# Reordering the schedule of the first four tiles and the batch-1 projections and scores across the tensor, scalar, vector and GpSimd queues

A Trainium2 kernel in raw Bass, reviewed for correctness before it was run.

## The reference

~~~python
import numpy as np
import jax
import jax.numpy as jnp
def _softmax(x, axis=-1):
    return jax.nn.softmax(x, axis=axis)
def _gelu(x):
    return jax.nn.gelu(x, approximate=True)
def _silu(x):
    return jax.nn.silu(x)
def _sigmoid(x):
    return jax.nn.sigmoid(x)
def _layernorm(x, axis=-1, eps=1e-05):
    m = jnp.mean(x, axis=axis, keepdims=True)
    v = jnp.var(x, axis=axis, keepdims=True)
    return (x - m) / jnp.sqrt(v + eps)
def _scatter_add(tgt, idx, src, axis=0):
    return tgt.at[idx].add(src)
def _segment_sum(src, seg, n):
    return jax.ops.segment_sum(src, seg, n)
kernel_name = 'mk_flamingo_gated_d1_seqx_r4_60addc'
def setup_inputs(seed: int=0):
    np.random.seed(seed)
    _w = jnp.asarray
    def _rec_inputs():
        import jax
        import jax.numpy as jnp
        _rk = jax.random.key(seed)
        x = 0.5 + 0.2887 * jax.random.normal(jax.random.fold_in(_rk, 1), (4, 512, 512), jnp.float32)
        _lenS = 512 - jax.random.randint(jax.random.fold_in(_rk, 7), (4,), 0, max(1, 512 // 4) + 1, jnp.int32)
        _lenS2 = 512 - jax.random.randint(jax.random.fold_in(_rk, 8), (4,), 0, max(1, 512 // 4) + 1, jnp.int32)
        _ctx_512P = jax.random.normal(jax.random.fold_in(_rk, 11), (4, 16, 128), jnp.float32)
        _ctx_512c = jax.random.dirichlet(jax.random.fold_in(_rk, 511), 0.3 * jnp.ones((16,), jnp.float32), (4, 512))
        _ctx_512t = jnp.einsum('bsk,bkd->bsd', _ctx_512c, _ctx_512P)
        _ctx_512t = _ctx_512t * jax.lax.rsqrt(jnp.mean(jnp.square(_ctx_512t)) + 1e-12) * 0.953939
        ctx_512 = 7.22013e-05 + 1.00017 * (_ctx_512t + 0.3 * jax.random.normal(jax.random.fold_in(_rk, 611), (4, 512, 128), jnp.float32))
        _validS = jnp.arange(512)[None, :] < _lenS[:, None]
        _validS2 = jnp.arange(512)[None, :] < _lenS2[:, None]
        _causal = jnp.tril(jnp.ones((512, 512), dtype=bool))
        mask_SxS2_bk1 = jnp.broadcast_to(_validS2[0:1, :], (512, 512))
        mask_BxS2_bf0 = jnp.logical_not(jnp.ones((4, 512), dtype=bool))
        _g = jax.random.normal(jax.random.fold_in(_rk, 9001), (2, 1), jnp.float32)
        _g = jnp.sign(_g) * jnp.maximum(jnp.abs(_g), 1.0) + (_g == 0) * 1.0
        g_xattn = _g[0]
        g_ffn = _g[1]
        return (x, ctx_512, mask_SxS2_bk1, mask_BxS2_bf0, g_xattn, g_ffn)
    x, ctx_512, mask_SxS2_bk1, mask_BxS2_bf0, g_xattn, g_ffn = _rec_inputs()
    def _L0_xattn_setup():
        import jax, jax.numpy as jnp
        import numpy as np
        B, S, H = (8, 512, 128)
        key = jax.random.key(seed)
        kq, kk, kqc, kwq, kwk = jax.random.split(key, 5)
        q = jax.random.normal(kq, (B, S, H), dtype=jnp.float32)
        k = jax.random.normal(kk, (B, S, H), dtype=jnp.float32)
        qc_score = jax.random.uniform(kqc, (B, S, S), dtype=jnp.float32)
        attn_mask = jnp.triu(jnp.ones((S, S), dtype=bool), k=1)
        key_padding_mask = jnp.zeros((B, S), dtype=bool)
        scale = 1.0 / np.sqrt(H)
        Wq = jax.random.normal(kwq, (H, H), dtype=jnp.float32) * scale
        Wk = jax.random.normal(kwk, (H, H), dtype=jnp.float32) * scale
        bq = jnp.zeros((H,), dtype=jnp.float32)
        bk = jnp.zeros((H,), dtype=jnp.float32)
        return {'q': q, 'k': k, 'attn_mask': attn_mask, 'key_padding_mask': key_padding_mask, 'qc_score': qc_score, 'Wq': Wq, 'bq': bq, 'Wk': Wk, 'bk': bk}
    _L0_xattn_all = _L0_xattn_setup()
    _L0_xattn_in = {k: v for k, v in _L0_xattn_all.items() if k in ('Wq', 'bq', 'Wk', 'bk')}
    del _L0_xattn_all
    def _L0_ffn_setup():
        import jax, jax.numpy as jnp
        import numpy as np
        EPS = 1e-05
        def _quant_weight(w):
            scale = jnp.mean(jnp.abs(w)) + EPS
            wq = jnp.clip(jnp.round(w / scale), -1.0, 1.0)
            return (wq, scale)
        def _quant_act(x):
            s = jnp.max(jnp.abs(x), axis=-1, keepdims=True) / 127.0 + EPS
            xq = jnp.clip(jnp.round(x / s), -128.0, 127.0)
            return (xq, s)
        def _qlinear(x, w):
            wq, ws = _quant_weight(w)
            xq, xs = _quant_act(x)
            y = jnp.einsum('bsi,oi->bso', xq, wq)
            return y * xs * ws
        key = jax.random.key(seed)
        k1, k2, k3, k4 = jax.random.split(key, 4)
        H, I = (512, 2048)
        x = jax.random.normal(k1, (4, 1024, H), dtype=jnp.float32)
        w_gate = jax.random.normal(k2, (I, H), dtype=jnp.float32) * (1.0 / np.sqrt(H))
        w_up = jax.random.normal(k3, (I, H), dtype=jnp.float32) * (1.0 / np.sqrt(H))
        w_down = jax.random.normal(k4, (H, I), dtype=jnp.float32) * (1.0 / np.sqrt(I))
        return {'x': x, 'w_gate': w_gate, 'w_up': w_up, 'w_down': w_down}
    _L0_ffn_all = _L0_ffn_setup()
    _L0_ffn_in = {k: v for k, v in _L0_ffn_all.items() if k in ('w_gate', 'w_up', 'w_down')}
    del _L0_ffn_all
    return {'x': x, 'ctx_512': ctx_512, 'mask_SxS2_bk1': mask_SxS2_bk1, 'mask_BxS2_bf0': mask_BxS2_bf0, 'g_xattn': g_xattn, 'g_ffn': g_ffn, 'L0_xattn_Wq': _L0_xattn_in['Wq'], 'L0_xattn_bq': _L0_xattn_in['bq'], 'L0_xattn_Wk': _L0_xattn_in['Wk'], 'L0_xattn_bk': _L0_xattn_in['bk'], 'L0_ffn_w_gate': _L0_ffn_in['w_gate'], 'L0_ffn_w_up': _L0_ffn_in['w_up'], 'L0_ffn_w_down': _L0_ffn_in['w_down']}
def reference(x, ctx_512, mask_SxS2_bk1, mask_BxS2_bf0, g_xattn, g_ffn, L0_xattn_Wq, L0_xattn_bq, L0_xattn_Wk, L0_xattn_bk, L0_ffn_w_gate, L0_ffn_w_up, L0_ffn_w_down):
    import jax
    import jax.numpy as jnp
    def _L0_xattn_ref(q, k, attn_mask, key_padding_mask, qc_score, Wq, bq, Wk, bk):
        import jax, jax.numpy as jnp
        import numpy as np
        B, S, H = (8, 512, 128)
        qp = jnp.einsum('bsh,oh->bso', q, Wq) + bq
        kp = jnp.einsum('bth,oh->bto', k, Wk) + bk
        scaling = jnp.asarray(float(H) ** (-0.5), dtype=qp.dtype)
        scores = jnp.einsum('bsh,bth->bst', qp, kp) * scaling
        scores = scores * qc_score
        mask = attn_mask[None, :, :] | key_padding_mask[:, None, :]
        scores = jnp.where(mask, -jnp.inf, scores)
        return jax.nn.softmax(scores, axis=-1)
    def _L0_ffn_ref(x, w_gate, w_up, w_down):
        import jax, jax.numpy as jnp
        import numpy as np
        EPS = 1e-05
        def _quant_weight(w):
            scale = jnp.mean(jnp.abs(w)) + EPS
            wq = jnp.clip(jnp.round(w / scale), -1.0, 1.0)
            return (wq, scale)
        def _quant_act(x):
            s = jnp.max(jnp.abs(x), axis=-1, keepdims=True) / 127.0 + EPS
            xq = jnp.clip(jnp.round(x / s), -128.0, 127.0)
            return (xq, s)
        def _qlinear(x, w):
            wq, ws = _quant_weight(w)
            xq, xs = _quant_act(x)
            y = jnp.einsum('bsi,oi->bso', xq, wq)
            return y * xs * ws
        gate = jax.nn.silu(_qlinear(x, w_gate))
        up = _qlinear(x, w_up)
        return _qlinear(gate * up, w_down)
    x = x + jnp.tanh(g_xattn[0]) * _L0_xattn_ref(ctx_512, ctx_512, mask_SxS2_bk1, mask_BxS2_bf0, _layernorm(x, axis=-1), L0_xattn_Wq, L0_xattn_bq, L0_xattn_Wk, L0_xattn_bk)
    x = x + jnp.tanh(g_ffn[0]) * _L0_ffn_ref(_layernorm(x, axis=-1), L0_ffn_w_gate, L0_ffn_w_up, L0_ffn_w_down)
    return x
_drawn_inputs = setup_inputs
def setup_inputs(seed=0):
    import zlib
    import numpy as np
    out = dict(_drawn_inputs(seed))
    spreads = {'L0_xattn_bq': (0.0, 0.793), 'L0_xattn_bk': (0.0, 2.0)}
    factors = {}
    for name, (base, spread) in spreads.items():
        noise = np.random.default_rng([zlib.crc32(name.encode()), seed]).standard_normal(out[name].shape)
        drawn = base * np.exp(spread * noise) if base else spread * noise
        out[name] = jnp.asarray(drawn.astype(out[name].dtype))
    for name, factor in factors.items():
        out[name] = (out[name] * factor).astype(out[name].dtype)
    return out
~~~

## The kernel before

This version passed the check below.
—————
_WHAT YOU WILL DO:_ Pick out every line above that holds the word "zlib" and copy it.

_WRITTEN ANSWER:_
    import zlib
        noise = np.random.default_rng([zlib.crc32(name.encode()), seed]).standard_normal(out[name].shape)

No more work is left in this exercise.